Marchi L1*, Cavaliere AF1, Garraffo C1, Gardelli M1, Vicini I1, Giorgi L1, Nardi V1, Feroci F2, Martini R3, Florio PM4, Spinelli G1
1Obstetrics and Gynaecology Unit, Santo Stefano Hospital, AUSL Toscana Centro, Prato, Italy
2Surgery Unit, Santo Stefano Hospital, AUSL Toscana Centro, Prato, Italy
3Hematology Unit, Santo Stefano Hospital, AUSL Toscana Centro, Prato, Italy
4Obstetrics and Gynaecology Unit, San Iacopo Hospital, AUSL Toscana Centro, Pistoia, Italy
Corresponding Author: Laura Marchi, MD ORCID iD
Address: Obstetrics and Gynaecology Unit, Santo Stefano Hospital, AUSL Toscana Centro, via Suor Niccolina Infermiera 20/22, Prato, Italy.

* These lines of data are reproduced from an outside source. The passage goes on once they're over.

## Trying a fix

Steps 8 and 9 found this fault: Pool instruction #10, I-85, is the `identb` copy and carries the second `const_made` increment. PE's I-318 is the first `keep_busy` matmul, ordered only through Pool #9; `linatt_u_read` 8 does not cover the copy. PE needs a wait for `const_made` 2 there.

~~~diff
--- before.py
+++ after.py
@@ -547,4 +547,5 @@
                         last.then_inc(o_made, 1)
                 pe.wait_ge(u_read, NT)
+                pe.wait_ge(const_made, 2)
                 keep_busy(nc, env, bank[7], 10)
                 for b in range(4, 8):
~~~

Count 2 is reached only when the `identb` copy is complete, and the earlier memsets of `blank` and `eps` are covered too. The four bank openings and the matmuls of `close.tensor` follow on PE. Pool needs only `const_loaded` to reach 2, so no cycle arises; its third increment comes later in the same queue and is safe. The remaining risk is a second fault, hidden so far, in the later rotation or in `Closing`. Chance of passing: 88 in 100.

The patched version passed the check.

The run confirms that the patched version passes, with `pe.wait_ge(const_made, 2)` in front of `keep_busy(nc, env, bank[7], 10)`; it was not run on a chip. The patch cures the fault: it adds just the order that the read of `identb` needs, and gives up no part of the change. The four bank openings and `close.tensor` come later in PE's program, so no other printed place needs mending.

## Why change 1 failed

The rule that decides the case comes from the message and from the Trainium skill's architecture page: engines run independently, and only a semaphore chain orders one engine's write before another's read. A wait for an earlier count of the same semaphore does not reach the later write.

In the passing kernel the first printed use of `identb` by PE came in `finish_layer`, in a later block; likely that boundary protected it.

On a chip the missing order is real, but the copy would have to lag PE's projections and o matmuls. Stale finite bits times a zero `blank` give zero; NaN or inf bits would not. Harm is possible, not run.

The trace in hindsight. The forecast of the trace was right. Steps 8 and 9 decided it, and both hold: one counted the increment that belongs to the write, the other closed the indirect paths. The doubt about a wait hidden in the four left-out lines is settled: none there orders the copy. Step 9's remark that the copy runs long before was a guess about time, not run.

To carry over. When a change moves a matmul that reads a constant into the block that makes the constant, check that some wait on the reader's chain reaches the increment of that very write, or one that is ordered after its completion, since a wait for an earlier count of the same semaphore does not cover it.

Received date: 20 November 2020; Accepted date: 19 December 2020; Published date: 28 December 2020
Citation: Marchi L, Cavaliere AF, Garraffo C, Gardelli M, Vicini I, Giorgi L, Nardi V, Feroci F, Martini R, Florio PM, Spinelli G. Spontaneous Splenic Vein Rupture with Massive Hemoperitoneum during the Third Trimester of Pregnancy. Asp Biomed Clin Case Rep. 2020 Dec 28;4(1):1-5.
Copyright © 2021 Marchi L, Cavaliere AF, Garraffo C, Gardelli M, Vicini I, Giorgi L, Nardi V, Feroci F, Martini R, Florio PM, Spinelli G. This is an open-access article distributed under the Creative Commons Attribution License, which permits unrestricted use, distribution, and reproduction in any medium provided the original work is properly cited.
Keywords: Pregnancy, Hemoperitoneum, Splenic Vein, Follow-up Investigations
Abstract
We describe a case of spontaneous rupture of the splenic vein in a pregnant patient at 33 weeks gestation. For the first time in literature, we report follow-up investigations aimed at understanding the cause of the event.
The woman was admitted to the emergency ward for hypovolemic shock. Maternal and fetal distress prompted an immediate cesarean section. The fetus was delivered stillborn, hemoperitoneum was present and two spontaneous splenic vein’s lacerations were found to be the source of the bleeding. The immediate splenectomy and aggressive correction of anemia and coagulopathy determined maternal survival. During the follow-up, no evidence of neither congenital nor acquired causative factors for a splenic vein rupture was found.
The aim of reporting this case is to increase the awareness between clinicians of this condition since it is both rare and with an aspecific clinical picture. It presents itself in apparently low-risk patients and a good maternal-fetal outcome can only be achieved by early diagnosis and prompt treatment.